When you reach the line containing "A small load" in the records below, start copying exactly, and stop once you have copied the line containing "was not expected.**".
=== Begin Enclosure ===
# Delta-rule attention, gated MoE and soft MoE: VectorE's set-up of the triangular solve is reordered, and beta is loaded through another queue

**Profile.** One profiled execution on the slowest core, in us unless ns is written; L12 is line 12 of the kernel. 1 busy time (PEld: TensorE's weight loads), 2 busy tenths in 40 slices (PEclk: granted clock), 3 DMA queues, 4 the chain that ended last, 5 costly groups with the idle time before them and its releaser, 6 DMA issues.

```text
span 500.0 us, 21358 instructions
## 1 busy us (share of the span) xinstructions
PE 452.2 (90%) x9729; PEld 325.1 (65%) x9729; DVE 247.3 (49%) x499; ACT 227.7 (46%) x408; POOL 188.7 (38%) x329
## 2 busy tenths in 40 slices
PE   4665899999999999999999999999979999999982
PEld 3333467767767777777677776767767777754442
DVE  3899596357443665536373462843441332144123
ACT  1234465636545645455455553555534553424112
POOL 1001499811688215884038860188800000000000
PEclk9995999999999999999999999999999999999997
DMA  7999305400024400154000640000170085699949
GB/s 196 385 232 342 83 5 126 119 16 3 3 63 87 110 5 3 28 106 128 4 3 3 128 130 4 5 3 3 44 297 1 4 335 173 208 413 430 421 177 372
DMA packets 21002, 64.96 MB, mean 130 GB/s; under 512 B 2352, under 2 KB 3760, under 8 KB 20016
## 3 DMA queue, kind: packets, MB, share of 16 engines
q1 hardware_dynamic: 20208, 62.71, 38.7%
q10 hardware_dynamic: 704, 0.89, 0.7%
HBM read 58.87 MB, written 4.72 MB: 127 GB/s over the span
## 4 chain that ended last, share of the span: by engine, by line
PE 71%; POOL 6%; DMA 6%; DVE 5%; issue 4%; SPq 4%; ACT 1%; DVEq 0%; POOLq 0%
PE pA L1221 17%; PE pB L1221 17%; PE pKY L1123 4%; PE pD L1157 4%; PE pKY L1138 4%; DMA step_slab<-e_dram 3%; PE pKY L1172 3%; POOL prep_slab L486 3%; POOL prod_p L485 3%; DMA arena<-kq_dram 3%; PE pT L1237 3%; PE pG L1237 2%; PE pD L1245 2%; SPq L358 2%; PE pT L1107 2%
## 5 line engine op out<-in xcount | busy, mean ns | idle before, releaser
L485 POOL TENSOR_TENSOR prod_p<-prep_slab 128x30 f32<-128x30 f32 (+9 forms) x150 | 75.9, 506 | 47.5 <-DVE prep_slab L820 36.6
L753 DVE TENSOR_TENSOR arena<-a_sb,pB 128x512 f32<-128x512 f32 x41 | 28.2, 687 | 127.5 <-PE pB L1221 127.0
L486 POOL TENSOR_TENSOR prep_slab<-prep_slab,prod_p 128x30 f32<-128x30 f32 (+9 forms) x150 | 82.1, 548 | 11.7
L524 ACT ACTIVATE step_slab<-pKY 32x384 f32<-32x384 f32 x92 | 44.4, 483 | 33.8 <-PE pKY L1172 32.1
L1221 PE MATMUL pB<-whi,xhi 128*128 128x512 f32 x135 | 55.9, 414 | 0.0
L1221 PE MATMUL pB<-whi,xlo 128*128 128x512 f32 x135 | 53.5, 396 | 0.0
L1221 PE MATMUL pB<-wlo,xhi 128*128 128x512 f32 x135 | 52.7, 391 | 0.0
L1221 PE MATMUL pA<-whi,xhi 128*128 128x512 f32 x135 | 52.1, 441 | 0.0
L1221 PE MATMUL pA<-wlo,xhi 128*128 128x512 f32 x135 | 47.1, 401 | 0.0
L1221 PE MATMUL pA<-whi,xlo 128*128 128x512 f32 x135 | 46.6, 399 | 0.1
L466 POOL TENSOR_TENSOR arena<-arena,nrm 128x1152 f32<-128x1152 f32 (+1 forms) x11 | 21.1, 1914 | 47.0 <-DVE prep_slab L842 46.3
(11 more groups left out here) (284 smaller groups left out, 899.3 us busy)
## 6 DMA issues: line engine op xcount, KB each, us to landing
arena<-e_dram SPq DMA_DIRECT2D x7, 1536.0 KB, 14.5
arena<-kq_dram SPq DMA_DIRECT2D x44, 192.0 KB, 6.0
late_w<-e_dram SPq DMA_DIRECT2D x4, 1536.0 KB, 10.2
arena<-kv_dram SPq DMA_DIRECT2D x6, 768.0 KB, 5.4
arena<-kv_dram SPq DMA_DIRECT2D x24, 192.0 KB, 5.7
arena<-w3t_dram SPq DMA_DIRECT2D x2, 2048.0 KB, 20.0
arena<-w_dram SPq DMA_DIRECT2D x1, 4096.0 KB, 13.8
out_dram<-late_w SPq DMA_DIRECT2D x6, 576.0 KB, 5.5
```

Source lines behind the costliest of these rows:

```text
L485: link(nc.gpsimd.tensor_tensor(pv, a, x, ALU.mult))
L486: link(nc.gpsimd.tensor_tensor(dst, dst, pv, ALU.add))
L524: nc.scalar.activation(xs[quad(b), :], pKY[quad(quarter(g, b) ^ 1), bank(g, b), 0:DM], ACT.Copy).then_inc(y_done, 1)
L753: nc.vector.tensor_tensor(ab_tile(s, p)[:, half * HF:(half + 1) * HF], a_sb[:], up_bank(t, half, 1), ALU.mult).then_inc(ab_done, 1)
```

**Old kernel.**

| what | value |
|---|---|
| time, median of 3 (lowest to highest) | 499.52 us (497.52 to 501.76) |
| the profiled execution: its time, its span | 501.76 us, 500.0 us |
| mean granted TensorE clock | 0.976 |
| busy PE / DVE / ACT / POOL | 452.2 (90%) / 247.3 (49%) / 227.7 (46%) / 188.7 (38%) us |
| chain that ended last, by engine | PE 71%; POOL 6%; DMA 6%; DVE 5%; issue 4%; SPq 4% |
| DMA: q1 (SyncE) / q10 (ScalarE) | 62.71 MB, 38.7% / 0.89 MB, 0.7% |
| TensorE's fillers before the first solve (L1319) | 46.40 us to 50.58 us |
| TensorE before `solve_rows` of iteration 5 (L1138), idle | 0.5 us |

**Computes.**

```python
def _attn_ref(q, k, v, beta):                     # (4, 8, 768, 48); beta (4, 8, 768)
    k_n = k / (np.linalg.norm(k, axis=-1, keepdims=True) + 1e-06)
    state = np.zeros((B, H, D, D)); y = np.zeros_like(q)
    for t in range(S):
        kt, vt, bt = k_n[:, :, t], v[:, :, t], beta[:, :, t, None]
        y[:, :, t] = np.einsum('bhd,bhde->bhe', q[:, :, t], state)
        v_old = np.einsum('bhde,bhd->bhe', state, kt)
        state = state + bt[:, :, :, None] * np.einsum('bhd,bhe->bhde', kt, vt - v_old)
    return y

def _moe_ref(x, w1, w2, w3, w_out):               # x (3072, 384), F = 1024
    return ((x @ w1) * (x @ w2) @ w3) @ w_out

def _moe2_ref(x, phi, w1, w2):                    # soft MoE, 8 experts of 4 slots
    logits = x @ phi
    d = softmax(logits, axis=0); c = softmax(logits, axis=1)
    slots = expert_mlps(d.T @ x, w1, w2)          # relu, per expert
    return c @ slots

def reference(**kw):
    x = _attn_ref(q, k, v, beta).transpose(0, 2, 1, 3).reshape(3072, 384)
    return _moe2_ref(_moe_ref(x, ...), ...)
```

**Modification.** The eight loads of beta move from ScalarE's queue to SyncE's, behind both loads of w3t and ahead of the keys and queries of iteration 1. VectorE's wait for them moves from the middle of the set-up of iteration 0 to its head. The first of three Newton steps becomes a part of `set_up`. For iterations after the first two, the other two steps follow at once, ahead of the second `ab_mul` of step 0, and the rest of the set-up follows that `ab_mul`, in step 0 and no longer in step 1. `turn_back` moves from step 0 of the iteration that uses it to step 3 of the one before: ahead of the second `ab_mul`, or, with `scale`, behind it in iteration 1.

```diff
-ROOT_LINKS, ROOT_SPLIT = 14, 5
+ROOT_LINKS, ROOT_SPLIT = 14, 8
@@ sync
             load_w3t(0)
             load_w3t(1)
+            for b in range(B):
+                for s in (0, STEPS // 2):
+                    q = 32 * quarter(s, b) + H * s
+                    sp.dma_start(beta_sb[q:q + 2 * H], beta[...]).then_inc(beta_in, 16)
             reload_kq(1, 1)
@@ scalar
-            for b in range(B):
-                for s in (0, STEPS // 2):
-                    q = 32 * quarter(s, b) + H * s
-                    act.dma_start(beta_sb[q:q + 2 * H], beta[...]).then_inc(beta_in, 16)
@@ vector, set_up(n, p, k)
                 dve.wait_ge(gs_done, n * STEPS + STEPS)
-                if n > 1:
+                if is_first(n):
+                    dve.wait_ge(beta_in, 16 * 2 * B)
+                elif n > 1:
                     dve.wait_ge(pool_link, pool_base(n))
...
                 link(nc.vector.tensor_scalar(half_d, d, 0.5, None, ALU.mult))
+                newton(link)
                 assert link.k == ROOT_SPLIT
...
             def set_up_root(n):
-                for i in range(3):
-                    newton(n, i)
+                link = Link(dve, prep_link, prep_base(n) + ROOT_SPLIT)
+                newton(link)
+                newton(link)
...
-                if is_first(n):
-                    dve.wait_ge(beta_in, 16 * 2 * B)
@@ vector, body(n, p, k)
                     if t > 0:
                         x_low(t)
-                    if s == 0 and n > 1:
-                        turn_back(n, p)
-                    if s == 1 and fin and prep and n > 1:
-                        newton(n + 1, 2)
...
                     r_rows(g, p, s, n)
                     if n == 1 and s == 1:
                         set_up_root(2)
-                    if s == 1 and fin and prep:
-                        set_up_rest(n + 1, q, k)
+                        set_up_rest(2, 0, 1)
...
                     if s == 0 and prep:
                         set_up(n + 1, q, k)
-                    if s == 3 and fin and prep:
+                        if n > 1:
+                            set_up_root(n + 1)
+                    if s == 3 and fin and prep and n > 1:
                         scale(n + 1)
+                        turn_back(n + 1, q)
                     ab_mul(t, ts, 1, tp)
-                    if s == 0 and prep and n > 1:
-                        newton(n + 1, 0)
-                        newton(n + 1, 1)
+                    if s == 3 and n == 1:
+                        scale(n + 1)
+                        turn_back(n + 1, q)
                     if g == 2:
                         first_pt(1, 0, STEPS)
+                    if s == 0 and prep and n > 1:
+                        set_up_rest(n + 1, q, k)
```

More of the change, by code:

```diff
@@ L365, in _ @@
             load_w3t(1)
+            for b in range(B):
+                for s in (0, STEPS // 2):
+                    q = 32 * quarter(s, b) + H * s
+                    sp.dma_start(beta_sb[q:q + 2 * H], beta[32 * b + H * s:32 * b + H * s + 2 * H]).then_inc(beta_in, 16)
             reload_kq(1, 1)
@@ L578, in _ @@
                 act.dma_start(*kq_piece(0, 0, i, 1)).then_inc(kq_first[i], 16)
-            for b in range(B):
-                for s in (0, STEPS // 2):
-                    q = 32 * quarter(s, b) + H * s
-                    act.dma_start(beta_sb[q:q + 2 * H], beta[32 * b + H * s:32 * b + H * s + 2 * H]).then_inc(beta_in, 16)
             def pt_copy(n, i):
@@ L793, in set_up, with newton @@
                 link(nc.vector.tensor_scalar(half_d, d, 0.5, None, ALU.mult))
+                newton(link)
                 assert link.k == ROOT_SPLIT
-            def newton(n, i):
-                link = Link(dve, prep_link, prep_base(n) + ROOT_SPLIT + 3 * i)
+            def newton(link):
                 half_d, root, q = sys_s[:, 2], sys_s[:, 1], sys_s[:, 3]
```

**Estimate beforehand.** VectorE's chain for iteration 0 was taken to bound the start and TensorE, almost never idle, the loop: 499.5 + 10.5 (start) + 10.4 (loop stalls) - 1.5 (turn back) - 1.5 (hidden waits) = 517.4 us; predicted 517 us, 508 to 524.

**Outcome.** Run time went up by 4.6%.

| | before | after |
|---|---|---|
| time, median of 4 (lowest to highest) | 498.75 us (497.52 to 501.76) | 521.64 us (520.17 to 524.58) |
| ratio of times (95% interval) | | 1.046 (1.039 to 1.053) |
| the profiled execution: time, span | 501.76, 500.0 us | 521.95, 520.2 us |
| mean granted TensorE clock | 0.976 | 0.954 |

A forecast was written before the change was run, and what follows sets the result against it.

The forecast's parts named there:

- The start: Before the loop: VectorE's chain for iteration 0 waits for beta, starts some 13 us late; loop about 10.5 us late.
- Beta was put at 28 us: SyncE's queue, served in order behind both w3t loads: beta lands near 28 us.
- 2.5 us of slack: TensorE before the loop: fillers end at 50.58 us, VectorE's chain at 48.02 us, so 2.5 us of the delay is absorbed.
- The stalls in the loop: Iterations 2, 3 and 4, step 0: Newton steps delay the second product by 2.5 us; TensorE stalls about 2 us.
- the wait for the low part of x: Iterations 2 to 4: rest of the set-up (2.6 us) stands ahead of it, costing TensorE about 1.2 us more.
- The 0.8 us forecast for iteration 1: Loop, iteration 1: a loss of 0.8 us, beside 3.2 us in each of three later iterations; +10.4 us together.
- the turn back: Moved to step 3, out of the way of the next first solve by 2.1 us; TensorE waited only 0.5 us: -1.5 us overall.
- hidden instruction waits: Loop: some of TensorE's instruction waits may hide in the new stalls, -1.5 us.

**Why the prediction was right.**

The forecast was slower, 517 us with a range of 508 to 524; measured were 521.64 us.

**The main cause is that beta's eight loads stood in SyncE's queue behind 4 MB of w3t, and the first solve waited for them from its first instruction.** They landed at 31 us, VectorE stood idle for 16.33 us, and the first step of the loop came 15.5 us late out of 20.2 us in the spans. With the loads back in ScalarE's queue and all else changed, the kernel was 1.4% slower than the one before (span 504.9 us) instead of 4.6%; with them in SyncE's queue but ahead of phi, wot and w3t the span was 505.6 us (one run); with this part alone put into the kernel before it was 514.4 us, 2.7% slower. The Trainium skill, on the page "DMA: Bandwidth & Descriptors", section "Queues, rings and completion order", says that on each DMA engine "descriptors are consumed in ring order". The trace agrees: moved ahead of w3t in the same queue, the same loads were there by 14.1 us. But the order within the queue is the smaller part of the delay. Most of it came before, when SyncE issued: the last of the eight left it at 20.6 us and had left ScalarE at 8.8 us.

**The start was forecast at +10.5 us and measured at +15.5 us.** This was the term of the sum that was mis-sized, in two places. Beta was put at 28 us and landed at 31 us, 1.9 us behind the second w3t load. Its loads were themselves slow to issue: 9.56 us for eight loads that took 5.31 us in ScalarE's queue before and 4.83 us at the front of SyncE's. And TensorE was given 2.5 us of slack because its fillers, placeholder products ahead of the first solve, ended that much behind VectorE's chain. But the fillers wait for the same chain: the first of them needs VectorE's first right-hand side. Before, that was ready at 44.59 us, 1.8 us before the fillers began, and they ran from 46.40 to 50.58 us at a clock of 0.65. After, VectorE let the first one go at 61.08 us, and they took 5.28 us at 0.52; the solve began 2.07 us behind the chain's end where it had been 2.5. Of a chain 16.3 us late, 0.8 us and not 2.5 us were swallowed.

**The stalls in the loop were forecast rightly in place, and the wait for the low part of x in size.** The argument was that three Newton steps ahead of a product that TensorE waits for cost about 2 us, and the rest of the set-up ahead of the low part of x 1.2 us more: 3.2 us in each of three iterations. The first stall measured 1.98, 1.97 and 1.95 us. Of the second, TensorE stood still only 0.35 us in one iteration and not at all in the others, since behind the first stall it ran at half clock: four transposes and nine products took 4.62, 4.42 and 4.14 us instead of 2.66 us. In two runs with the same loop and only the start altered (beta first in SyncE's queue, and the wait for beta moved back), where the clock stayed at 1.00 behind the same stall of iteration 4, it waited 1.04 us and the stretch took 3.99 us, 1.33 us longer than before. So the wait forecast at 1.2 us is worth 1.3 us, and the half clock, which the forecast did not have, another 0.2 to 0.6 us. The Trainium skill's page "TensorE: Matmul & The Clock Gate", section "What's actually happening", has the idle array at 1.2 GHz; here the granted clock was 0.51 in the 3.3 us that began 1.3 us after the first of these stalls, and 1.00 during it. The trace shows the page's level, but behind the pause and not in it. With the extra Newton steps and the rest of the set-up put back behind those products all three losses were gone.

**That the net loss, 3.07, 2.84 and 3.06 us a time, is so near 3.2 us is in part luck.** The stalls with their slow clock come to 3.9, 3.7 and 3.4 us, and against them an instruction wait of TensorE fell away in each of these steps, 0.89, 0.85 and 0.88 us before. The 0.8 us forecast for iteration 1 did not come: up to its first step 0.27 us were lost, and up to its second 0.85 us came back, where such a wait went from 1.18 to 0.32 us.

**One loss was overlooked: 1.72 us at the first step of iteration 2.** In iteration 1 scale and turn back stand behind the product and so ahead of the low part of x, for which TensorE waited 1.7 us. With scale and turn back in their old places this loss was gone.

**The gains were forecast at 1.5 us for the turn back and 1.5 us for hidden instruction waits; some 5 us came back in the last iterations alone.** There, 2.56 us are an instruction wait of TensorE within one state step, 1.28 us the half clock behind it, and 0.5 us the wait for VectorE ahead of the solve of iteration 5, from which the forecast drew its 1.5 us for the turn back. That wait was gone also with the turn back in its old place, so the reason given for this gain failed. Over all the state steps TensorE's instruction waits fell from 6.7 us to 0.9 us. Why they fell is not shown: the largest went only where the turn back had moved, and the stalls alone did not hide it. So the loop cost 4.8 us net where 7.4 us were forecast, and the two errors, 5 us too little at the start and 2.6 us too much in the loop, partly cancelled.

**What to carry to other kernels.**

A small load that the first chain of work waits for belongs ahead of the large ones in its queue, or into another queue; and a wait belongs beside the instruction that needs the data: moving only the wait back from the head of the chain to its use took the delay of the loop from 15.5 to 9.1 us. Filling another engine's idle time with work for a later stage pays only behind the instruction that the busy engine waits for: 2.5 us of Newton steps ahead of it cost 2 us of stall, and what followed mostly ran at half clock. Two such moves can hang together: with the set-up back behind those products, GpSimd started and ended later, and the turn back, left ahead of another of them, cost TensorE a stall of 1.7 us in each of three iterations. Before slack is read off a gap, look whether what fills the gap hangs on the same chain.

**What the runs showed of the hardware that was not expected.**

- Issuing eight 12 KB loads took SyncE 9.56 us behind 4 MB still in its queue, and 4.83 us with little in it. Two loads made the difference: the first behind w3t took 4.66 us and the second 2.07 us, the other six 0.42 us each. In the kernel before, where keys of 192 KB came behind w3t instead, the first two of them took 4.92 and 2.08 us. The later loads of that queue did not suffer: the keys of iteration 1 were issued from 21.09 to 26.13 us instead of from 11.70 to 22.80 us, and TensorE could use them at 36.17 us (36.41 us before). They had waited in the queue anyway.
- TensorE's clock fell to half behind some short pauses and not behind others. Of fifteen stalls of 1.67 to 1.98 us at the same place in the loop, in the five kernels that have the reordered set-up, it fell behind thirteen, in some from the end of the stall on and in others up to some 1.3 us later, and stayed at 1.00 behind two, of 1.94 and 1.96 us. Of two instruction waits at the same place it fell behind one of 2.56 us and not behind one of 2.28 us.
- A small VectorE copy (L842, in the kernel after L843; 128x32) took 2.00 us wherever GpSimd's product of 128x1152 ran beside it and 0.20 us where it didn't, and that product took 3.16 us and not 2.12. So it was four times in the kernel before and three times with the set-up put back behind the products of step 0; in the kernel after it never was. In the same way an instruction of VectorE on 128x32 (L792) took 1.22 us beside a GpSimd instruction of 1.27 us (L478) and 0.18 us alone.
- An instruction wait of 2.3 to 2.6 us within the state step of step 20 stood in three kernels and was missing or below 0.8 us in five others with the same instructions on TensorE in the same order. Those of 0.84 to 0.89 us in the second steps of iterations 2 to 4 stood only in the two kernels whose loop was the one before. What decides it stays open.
=== End Enclosure ===
● Output of the exercise:
A small load that the first chain of work waits for belongs ahead of the large ones in its queue, or into another queue; and a wait belongs beside the instruction that needs the data: moving only the wait back from the head of the chain to its use took the delay of the loop from 15.5 to 9.1 us. Filling another engine's idle time with work for a later stage pays only behind the instruction that the busy engine waits for: 2.5 us of Newton steps ahead of it cost 2 us of stall, and what followed mostly ran at half clock. Two such moves can hang together: with the set-up back behind those products, GpSimd started and ended later, and the turn back, left ahead of another of them, cost TensorE a stall of 1.7 us in each of three iterations. Before slack is read off a gap, look whether what fills the gap hangs on the same chain.

**What the runs showed of the hardware that was not expected.**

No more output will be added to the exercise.